Solano signed a $3.25 million contract on February 18, 2021. In the 2021 regular season, Solano batted .280/.344/.404 with 35 runs, seven home runs, and 31 RBIs in 344 plate appearances. He made his MLB postseason debut but was hitless in 9 plate appearances with 1 sacrifice fly and 1 RBI. He became a free agent on November 3.

===Cincinnati Reds===
On March 16, 2022, Solano signed a one-year, $4.5 million contract with the Cincinnati Reds. He started the season on the injured list and received a platelet-rich plasma injection to address lingering pain in his left hamstring in April. He was placed on the 60-day injured list on May 23. He made his first appearance for the Reds on June 22. Solano appeared in 80 games for Cincinnati, slashing .284/.339/.385 with 4 home runs and 24 RBI.

===Minnesota Twins===
Solano signed a one-year, $2 million contract with the Minnesota Twins on February 23, 2023. In 134 games for Minnesota, he batted .282/.369/.391 with five home runs and a career-high 38 RBI as the Twins won American League Central. In his return to the postseason, he batted 1-for-10 with 3 walks. Solano became a free agent on November 2.

===San Diego Padres===
On April 15, 2024, Solano signed a minor league contract with the San Diego Padres. In 12 games for the Triple-A El Paso Chihuahuas, he hit .318/.392/.455 with 1 home run and 8 RBI. On May 5, the Padres added Solano to their major league roster. Solano started his time with the Padres primarily playing third base with Manny Machado limited due to his recovery from an elbow surgery at the end of the previous season. He played first base on September 25 as the Padres clinched a postseason berth with a triple play against the Dodgers, making the game's final putout. Solano hit a career high 8 home runs in the regular season, batting .286/.343/.417 in 96 games as the Padres advanced to the National League Division Series before their elimination by the Dodgers. Solano again struggled in the playoffs, batting 1-for-14. He returned to free agency on October 31.

===Seattle Mariners===
On January 13, 2025, Solano signed a one-year, $3.5 million contract with the Seattle Mariners. He hit two home runs at Wrigley Field on June 22. In 69 games for Seattle, he batted .252/.295/.344 with three home runs and 21 RBI. The Mariners released him on September 1.

===Texas Rangers===
On September 9, 2025, Solano signed a minor league contract with the Texas Rangers. In 10 games for the Triple-A Round Rock Express, he hit .212/.308/.303 with two RBI. On September 26, the Rangers selected Solano's contract, adding him to their active roster. He played in two games for Texas, batting 0-for-3.

==International career==
Solano played for the Colombia national baseball team in the 2013 World Baseball Classic (WBC) qualifiers. He batted .385/.467/.615, leading the team with 5 hits and 3 RBI. However, Colombia did not move on from the qualifiers that year, after losing to Brazil and Panama.

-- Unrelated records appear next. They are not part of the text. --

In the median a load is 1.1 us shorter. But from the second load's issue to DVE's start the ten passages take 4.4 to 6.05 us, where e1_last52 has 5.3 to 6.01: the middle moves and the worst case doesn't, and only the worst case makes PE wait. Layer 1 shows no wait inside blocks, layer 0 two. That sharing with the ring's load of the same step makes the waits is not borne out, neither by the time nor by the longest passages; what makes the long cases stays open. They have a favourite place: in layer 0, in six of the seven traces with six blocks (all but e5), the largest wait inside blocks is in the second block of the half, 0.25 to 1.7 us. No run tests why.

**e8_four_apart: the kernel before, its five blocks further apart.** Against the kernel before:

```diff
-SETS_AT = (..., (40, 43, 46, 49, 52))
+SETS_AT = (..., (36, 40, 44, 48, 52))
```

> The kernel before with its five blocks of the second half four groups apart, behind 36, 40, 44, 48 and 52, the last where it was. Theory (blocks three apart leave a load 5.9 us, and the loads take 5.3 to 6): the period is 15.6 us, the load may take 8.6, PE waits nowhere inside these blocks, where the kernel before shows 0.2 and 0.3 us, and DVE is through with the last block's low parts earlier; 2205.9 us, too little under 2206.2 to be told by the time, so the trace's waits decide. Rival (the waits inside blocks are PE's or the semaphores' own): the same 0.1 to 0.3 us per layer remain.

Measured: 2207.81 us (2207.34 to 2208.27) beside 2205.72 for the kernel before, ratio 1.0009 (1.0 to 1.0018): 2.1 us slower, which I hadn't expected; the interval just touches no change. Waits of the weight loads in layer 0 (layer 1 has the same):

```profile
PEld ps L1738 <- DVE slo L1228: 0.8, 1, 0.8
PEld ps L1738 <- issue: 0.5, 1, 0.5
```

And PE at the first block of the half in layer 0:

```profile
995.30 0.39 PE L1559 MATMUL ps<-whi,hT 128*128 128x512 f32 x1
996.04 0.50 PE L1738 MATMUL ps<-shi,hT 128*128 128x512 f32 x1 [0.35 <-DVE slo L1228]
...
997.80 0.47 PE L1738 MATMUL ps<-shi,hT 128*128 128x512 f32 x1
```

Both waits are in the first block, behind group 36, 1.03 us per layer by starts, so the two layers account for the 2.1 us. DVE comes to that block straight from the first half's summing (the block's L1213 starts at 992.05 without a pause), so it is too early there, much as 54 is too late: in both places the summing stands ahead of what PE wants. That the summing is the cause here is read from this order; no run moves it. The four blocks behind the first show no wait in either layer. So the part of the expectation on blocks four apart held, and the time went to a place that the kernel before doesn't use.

After Colombia qualified for the 2017 WBC, Solano played for the national team alongside his brother Jhonatan. Solano batted 3-for-14, with a .214/.267/.214 slash line as Colombia was eliminated in the first round.

Solano initially committed to play in the 2023 WBC but withdrew from the team the month before the tournament to prepare for his upcoming season with the Twins.

Solano played in the 2026 WBC, batting 1-for-10 and tied for the tournament lead with 7 walks as Colombia again did not advance past the first round.

==Personal life==
Solano's older brother, Jhonatan Solano, was a catcher who made his debut in May 2012 for the Washington Nationals against Solano's Marlins. The Solanos were the first brothers to make their MLB debut in the same month since Vladimir Guerrero and Wilton Guerrero in September 1996, and the first brothers to have their first MLB hit in the same month since Pete Stanicek and Steve Stanicek in September 1987. The brothers played together for the Marlins in 2015 and for Colombia in the 2017 World Baseball Classic. Their father pitched and played infield in Colombian baseball leagues.

Solano and his wife have three sons. He is a Christian.